Natasha memang tidak pernah terlalu dekat dengan mereka, kedua orang tuanya. Sejak kecil dia di asuh oleh babysitter, itupun berganti-ganti bisa satu atau bahkan dua kali dia berganti pengasuh selama satu tahun. Maka dari itu, Natasha tidak pernah tau bagaimana rasanya menyayangi dan di sayangi oleh seseorang. Papah dan bunda juga jarang memperhatikan dirinya, keduanya hanya tau tentang 'uang adalah kebahagiaan untuk anaknya' argument mereka hanya itu.

Dan Natasha pernah berpikir untuk membenci keduanya dengan tidak berhubungan selama tiga tahun, sedari dia duduk di bangku sekolah menengah atas, detik itu bahkan orang tuanya hanay berpikir tentang 'mungkin saja dia memang ingin mandiri tanpa orang tuanya' uang selalu masuk ke rekening pribadi Natasha, uang bulanan tidak pernah telat dikirim ke sekolah elite nya Simple nya adalah, Natasha hidup tidak pernah kurang jika di lihat dari sudut pandang orang lain.

Natasha menggelengkan kepalanya menghilangkan pikiran buruk untuk menyebrang sebelum lampu merah menyala, dia menyamping dan bersandar di tembok restauran yang sudah tutup. Melipat kedua kalinya dan menenggelamkan kepalanya di antara dia lutut.

"Terakhir kali aku nangis, hari ini. Hari ini aku cape, aku mau ngeluh sehari aja!" gumamnya pada diri sendiri.

Natasha memeluk dirinya dengan erat seolah-olah tanpa dirinya, dia tidak akan pernah kuat. Dia kuat karena dirinya sendiri yang menguatkan, jika sedetik saja ia hilang arah, mungkin Natasha sudah tidak ada lagi di kehidupan ini.

Belum sampai satu menit, Natasha mengusap air matanya.

"Aku belum packing baju, apartemen bukan tempat yang aman sekarang," dia bangkit menghadang taksi untuk pergi ke apartemennya.

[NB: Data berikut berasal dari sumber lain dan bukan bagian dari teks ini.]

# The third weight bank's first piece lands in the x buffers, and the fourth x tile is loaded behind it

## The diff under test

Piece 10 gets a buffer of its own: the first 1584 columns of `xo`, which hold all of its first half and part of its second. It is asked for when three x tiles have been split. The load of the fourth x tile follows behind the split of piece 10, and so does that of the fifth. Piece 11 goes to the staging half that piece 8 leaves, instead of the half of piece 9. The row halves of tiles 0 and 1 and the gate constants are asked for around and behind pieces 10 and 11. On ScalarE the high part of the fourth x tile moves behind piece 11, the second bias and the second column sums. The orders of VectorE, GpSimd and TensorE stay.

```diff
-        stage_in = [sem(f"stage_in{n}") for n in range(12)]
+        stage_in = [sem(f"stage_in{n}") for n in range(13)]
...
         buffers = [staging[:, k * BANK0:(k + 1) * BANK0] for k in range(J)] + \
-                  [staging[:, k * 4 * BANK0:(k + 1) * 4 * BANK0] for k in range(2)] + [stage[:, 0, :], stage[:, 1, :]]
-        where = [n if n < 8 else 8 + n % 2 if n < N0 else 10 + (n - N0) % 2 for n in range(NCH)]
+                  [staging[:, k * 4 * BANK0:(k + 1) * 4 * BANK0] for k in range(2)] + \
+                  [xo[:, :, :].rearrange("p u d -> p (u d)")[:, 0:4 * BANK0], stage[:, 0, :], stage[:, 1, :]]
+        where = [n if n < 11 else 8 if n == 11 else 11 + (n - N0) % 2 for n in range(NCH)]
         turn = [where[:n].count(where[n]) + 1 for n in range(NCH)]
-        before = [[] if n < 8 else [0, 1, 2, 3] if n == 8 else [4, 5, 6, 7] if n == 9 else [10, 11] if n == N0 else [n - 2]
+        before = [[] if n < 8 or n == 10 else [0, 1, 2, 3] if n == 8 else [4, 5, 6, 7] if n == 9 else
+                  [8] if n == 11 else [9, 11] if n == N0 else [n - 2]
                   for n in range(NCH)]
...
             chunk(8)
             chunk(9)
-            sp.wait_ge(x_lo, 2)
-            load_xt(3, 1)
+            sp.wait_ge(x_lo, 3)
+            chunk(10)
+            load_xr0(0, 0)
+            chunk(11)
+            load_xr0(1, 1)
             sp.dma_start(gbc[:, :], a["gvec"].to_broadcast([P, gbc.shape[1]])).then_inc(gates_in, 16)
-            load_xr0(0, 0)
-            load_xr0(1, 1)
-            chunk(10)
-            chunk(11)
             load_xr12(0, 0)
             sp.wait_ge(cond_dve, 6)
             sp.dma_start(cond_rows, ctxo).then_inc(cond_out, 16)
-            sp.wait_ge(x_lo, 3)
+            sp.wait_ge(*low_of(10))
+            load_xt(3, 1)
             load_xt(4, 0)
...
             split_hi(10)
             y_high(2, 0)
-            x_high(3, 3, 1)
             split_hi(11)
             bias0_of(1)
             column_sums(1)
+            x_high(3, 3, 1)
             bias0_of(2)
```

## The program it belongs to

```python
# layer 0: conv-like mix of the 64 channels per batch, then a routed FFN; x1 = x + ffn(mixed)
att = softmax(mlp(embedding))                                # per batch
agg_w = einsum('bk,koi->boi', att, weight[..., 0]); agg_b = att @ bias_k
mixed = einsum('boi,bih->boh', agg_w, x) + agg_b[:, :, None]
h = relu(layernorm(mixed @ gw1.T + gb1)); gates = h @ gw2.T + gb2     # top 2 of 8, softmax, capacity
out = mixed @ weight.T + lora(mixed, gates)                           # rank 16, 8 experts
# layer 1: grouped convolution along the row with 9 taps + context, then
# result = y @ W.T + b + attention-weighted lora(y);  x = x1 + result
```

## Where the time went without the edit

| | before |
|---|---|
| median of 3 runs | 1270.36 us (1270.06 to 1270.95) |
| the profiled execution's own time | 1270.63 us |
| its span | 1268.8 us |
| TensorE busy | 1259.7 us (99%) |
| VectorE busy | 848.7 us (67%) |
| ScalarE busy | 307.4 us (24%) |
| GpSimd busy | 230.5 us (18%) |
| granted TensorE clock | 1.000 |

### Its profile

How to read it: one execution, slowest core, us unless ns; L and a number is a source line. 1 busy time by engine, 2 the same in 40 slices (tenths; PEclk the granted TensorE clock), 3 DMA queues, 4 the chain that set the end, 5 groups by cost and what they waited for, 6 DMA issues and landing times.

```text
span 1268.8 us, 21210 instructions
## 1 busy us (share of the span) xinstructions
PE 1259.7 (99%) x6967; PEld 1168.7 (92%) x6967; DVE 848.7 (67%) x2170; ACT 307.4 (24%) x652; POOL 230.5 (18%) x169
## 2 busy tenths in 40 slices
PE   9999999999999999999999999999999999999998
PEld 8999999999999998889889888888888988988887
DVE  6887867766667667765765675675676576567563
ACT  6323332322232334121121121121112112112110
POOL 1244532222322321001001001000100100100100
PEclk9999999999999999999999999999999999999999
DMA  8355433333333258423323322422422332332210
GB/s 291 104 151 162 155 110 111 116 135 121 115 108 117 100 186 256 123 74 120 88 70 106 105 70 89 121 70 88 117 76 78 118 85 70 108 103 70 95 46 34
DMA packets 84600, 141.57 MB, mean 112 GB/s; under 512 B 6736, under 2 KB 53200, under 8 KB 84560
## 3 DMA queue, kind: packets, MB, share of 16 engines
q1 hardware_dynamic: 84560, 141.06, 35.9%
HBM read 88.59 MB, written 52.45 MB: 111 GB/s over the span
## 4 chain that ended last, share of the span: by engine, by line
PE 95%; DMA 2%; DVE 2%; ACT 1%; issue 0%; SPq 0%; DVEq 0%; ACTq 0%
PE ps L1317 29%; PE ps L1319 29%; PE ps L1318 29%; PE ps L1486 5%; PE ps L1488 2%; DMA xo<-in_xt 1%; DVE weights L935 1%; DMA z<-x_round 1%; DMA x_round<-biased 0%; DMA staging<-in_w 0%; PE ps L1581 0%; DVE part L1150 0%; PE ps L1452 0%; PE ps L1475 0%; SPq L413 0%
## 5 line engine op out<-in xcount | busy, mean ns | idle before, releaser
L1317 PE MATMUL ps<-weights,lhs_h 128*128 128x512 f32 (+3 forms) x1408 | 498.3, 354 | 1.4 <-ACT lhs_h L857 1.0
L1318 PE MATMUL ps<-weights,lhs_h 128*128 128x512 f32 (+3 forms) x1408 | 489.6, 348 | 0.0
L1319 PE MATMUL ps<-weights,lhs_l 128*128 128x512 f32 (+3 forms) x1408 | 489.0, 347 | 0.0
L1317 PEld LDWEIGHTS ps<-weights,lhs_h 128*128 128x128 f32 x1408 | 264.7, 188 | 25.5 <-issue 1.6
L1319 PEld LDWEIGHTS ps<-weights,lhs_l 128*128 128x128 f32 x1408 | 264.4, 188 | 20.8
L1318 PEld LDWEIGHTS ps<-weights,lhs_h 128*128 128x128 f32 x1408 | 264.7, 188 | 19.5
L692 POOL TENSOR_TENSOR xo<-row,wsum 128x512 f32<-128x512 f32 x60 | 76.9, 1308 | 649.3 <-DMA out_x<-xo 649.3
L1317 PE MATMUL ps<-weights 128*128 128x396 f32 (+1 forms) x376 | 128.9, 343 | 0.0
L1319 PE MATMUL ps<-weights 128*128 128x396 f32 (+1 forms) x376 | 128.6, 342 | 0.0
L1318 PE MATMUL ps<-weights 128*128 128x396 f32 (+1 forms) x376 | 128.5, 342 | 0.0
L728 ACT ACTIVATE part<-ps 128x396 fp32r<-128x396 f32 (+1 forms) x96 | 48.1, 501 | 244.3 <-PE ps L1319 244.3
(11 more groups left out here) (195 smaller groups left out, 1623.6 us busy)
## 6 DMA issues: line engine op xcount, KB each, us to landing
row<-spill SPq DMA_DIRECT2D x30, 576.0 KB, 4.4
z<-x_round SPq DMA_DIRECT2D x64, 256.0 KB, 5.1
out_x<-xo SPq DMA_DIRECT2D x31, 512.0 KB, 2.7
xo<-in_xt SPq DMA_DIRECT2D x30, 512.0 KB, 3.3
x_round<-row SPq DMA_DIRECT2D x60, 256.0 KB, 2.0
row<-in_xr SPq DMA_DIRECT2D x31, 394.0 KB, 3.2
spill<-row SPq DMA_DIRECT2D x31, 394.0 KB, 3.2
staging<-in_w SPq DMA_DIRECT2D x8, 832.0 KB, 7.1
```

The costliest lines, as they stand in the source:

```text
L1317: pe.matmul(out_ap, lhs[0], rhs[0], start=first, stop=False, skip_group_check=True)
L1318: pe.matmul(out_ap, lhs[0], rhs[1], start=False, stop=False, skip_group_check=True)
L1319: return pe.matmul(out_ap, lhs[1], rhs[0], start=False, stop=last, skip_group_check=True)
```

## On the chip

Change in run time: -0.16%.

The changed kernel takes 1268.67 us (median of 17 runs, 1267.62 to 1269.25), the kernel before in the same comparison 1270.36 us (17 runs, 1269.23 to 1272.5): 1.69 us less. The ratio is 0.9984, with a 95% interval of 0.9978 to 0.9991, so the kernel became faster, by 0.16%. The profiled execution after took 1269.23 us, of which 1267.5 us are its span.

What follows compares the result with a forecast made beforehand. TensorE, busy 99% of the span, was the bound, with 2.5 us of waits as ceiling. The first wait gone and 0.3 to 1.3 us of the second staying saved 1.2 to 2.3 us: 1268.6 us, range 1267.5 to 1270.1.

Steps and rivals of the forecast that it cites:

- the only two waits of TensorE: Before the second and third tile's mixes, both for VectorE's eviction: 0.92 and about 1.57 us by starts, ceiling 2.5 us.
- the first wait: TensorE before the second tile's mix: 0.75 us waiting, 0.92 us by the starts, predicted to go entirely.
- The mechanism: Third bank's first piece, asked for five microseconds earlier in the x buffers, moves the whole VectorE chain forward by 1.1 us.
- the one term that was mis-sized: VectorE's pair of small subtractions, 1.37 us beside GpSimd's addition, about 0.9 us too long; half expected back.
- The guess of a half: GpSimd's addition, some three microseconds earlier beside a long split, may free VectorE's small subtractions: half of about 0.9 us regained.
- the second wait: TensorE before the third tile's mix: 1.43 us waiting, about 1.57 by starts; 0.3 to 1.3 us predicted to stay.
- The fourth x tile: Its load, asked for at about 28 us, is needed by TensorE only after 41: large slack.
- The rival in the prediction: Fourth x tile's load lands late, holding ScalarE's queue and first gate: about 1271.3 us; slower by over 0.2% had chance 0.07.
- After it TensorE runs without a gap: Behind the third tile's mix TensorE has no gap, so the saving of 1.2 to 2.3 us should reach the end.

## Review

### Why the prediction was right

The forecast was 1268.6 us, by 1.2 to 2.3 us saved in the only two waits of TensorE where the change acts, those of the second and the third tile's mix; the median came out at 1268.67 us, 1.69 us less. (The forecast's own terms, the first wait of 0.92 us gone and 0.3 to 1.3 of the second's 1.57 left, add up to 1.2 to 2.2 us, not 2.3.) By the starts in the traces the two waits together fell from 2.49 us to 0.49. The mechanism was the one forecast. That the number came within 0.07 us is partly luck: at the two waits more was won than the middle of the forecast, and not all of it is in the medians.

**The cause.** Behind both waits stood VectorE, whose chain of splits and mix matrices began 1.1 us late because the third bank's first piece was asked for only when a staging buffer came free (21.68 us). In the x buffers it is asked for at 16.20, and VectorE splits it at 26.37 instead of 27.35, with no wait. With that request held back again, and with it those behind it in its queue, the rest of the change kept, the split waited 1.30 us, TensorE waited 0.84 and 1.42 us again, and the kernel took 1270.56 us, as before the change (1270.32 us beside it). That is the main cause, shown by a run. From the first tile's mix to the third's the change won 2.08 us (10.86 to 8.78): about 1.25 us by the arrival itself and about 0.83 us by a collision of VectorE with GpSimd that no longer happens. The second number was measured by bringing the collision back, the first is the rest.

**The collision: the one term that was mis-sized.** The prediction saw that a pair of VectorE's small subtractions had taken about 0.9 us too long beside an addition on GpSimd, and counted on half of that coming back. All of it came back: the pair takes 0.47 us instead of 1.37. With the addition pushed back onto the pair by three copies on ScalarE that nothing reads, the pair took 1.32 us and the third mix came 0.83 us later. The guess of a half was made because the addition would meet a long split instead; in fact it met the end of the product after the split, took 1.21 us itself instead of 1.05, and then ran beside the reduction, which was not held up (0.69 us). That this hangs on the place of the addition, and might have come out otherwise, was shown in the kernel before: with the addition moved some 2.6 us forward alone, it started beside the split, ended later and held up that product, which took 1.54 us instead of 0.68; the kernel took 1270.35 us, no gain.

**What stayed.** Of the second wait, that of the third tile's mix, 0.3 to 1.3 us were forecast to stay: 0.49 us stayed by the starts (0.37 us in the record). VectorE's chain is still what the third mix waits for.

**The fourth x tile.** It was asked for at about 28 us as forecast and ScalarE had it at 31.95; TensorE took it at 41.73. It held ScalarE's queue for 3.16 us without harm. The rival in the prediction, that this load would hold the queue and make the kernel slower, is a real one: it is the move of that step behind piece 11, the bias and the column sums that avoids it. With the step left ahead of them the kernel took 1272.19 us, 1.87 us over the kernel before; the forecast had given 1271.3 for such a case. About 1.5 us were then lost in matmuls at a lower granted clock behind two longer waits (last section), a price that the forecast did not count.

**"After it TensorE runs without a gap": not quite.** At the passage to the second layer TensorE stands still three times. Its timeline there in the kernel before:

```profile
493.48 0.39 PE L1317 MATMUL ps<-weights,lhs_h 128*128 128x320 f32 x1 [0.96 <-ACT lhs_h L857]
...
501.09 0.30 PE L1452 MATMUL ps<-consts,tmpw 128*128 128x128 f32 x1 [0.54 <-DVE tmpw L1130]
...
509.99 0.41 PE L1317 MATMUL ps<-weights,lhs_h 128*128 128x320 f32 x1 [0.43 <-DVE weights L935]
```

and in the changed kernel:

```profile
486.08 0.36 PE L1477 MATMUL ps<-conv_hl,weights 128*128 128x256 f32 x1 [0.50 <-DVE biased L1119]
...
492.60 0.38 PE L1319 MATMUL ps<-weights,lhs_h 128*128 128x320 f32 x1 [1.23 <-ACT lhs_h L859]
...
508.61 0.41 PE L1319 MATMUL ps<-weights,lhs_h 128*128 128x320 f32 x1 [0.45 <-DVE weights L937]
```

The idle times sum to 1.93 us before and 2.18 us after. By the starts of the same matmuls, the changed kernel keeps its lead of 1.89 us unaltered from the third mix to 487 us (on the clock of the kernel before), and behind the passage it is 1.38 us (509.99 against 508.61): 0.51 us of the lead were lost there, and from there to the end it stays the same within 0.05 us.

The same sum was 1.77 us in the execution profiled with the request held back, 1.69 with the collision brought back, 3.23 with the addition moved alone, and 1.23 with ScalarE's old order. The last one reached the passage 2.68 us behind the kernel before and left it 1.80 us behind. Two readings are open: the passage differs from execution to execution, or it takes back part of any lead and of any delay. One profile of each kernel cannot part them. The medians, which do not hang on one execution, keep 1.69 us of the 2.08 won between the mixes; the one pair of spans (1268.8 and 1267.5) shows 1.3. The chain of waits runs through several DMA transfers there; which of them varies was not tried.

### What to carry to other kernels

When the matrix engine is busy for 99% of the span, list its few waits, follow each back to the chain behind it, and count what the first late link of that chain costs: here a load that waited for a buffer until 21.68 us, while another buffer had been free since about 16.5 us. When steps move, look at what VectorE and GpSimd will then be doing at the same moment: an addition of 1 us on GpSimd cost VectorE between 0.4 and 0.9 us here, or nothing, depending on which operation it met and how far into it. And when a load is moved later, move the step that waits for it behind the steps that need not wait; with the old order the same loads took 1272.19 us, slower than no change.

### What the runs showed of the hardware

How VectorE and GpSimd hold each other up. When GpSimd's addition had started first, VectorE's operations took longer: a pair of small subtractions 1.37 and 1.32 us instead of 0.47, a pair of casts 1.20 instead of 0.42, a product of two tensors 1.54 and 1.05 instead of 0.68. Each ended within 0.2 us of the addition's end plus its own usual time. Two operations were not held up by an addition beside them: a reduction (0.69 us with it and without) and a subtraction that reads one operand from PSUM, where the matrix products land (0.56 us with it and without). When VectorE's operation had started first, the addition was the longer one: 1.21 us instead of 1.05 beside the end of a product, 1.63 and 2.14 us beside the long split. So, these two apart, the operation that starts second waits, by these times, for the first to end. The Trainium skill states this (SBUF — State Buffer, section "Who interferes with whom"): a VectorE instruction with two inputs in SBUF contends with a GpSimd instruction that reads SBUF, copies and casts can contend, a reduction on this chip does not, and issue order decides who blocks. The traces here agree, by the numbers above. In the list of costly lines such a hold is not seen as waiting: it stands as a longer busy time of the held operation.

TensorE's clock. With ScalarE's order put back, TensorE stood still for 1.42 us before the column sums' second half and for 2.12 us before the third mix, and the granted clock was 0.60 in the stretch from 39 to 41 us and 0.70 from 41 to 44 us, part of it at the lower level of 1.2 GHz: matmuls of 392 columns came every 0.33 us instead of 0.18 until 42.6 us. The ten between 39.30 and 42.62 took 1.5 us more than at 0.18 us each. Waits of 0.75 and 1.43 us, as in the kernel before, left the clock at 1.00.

Natasha adalah salah satu murid pintar yang bersekolah di GSH (Garuda High School) dengan predikat sekolah terbaik se-Indonesia. Dia masuk ke dalam salah satu anak yang selalu mendapat tiga besar juara paralel setiap tahunnya, bahkan setelah libur lama dan harus mengikuti banyak lomba. Bahkan setelah ini Natasha percaya dia akan cepat lupa dengan kesedihannya seperti biasa setelah berhadapan dengan kegiatannya di sekolah.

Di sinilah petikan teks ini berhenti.